Effects of age and size in the ears of gekkotan lizards: auditory sensitivity, its determinants, and new insights into tetrapod middle-ear function.

Do related, differently sized species differ in size-related structural or functional traits merely because they mature at different points of a uniform allometric ontogenetic growth curve, or do they evolutionarily diverge? We tested ears of gekkotan lizards through experiments distinguishing the two. Auditory sensitivity was assessed by compound action potential (CAP) thresholds in eight species. The best thresholds characterizing species ranged 22-72 dB sound pressure level at 0.5-1.0 kHz. Direct acoustic stimulation of the columella footplate elevated thresholds by 25-50 dB. Intraspecific CAP sensitivity was primarily affected by body length in Eublepharis macularius, but by tympanic-membrane velocity in Oedura marmorata. The chief factor determining middle-ear function (difference in CAP sensitivity before and after middle-ear ablation) was body length in both species.

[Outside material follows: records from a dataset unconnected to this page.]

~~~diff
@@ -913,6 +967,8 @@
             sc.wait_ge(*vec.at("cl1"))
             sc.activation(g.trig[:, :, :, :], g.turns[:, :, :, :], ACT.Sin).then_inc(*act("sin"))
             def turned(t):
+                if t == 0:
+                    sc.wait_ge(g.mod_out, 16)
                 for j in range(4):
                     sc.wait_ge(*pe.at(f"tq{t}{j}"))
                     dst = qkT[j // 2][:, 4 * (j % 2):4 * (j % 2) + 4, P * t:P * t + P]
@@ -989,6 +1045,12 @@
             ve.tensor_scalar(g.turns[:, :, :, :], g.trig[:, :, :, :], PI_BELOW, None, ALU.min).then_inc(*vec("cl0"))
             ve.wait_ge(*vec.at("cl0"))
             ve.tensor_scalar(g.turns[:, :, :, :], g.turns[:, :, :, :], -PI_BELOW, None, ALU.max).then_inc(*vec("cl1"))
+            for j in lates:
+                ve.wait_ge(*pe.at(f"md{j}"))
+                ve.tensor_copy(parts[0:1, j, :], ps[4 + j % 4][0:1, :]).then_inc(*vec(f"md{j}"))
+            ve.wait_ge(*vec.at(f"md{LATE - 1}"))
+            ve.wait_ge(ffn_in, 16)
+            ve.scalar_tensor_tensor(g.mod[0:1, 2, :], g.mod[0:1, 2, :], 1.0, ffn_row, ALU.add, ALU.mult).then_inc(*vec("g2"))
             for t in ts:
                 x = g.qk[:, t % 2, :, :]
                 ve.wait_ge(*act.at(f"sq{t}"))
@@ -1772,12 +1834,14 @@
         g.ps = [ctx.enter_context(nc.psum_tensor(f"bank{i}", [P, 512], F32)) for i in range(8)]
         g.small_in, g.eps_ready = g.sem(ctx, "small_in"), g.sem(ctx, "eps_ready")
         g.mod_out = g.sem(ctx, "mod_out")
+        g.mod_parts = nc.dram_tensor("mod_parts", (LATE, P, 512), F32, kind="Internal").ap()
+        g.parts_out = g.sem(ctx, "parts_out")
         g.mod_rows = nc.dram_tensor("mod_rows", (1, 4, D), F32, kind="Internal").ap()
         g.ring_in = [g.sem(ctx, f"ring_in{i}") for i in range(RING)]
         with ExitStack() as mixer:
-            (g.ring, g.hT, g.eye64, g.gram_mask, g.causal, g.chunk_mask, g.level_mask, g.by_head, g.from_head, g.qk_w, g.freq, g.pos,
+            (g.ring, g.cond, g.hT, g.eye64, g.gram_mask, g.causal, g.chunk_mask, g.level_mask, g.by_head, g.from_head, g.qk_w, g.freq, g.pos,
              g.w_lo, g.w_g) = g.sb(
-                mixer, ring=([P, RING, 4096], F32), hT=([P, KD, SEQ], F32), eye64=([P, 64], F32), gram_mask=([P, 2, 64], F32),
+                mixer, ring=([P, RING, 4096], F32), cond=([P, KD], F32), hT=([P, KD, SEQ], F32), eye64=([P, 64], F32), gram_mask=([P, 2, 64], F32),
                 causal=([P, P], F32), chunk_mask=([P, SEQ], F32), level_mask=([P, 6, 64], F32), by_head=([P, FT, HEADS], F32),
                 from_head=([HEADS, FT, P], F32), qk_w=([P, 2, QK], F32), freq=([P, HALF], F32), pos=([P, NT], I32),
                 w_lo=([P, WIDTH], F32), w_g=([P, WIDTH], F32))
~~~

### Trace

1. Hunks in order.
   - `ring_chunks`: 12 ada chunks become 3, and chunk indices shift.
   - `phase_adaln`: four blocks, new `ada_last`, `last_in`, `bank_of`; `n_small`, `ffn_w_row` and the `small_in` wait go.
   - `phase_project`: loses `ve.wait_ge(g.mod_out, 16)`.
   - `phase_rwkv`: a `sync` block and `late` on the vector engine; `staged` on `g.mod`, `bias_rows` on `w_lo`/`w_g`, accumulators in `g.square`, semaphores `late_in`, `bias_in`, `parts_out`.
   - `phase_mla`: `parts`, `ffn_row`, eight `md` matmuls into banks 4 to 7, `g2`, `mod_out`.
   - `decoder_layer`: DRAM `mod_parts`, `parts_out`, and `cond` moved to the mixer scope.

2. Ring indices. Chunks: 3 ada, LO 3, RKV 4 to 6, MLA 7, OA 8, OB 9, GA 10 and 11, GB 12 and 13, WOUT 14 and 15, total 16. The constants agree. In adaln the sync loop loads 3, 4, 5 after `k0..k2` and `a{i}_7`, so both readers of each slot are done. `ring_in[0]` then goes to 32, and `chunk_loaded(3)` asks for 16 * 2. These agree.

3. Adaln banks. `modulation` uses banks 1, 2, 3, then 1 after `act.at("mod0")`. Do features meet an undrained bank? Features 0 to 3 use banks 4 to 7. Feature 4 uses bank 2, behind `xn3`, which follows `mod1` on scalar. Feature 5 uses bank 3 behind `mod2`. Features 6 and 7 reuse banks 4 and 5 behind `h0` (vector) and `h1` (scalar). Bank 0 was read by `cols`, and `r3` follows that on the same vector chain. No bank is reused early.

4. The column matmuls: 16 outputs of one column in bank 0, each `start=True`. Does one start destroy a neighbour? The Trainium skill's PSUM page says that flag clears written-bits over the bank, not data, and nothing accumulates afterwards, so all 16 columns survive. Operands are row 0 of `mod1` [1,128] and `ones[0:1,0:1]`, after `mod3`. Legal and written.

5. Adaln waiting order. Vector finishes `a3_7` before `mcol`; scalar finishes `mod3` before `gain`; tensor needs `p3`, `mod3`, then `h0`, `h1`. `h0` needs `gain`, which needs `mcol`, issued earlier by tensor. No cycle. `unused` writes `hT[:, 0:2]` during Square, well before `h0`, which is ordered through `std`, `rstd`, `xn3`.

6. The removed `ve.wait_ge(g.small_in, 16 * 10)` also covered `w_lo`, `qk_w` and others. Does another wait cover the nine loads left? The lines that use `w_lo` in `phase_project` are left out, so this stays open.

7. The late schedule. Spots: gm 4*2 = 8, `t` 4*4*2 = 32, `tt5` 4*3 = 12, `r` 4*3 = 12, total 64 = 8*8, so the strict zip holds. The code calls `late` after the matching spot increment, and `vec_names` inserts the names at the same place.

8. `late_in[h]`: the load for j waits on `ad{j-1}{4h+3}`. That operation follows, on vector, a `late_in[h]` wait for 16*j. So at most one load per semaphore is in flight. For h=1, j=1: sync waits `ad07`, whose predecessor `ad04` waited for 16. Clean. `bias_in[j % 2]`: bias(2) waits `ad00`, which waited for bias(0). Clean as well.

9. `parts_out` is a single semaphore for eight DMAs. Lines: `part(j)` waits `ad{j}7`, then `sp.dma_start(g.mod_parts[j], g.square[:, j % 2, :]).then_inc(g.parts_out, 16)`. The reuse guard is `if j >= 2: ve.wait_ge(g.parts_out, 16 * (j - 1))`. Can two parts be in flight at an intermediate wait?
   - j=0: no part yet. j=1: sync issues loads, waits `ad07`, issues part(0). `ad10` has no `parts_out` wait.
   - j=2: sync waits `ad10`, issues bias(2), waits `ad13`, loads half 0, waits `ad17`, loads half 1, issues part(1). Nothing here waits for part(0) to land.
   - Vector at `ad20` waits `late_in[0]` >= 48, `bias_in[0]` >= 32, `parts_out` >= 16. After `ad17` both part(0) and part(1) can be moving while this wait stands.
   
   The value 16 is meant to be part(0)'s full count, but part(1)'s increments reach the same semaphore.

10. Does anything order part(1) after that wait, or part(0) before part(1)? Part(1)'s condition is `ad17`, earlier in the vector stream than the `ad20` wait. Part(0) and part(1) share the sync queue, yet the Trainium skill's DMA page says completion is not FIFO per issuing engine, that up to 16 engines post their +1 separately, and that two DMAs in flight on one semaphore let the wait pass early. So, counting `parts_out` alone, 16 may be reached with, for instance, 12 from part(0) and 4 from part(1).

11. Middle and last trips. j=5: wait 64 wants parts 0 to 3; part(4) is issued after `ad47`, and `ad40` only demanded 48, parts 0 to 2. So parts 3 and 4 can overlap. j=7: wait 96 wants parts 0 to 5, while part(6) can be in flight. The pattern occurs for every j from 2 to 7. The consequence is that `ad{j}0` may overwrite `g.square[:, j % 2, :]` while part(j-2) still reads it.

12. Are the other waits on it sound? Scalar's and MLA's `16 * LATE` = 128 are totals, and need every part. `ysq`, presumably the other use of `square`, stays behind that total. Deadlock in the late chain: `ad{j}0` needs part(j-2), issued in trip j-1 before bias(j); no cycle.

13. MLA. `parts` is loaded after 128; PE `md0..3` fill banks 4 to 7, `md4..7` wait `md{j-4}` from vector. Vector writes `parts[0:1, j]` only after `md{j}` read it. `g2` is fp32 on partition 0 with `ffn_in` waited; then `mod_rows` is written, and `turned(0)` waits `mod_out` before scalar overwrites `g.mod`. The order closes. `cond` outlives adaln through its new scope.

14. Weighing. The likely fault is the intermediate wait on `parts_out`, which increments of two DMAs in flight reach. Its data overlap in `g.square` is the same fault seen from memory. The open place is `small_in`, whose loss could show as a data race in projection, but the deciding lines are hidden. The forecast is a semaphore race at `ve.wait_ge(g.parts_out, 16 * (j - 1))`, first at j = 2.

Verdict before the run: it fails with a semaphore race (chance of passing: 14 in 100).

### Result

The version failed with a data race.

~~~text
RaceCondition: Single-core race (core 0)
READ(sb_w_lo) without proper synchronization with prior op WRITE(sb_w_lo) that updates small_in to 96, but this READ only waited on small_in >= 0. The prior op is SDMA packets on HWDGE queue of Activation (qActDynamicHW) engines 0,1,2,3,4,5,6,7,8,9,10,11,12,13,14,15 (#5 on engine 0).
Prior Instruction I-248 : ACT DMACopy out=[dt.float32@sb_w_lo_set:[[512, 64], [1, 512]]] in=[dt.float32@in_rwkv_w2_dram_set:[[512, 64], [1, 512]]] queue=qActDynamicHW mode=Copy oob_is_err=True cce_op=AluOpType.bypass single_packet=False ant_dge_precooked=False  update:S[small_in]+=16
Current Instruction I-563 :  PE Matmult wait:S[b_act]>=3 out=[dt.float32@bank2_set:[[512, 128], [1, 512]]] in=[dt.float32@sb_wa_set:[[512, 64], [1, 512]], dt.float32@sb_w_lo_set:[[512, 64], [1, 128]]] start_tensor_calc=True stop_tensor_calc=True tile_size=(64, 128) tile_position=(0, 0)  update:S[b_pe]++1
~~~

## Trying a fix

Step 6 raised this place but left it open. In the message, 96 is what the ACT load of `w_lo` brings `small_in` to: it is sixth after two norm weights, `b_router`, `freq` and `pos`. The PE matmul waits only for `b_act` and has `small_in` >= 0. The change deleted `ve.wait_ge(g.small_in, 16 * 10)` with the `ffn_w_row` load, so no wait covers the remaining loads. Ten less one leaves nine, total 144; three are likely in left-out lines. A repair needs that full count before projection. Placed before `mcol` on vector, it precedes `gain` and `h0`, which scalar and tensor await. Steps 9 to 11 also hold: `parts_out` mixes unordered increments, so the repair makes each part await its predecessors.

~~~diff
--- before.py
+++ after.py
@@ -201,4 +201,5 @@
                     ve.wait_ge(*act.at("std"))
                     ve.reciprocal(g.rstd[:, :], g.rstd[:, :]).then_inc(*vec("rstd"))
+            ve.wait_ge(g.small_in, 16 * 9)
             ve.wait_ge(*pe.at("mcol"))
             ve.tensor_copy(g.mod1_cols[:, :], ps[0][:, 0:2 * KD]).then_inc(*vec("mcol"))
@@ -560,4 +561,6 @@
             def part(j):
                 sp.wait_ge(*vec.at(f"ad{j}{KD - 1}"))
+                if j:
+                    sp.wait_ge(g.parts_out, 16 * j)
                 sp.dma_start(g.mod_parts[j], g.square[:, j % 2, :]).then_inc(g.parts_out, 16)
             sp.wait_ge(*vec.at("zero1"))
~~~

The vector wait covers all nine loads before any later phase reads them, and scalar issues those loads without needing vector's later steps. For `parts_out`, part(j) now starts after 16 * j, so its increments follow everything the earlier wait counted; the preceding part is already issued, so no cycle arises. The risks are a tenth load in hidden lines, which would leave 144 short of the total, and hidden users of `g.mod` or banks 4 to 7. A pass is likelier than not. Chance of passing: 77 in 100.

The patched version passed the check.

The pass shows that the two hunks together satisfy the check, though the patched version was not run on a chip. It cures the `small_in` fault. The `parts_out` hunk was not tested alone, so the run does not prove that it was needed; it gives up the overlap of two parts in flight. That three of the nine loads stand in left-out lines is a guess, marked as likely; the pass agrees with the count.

A secondary factor was the middle-ear hydraulic lever ratio in E. macularius, but the mechanical lever in O. marmorata. When intra- and interspecific data were compared, the relation of CAP thresholds to body size in E. macularius resembled the interspecific regression. The intraspecific regression of auditory sensitivity over tympanic membrane velocity in O. marmorata differed from that calculated interspecifically. Hence, the evolutionary contribution to size effects on CAP sensitivity exceeds the ontogenetic contribution. Putatively, body length affects CAP sensitivity through absolute sizes of tympanic membrane and columella footplate. These newly discovered effects join those of the hydraulic lever and (interspecifically) hair-cell number to improve the hearing of larger species that vocally communicate across wider spaces, apparently throughout the Tetrapoda.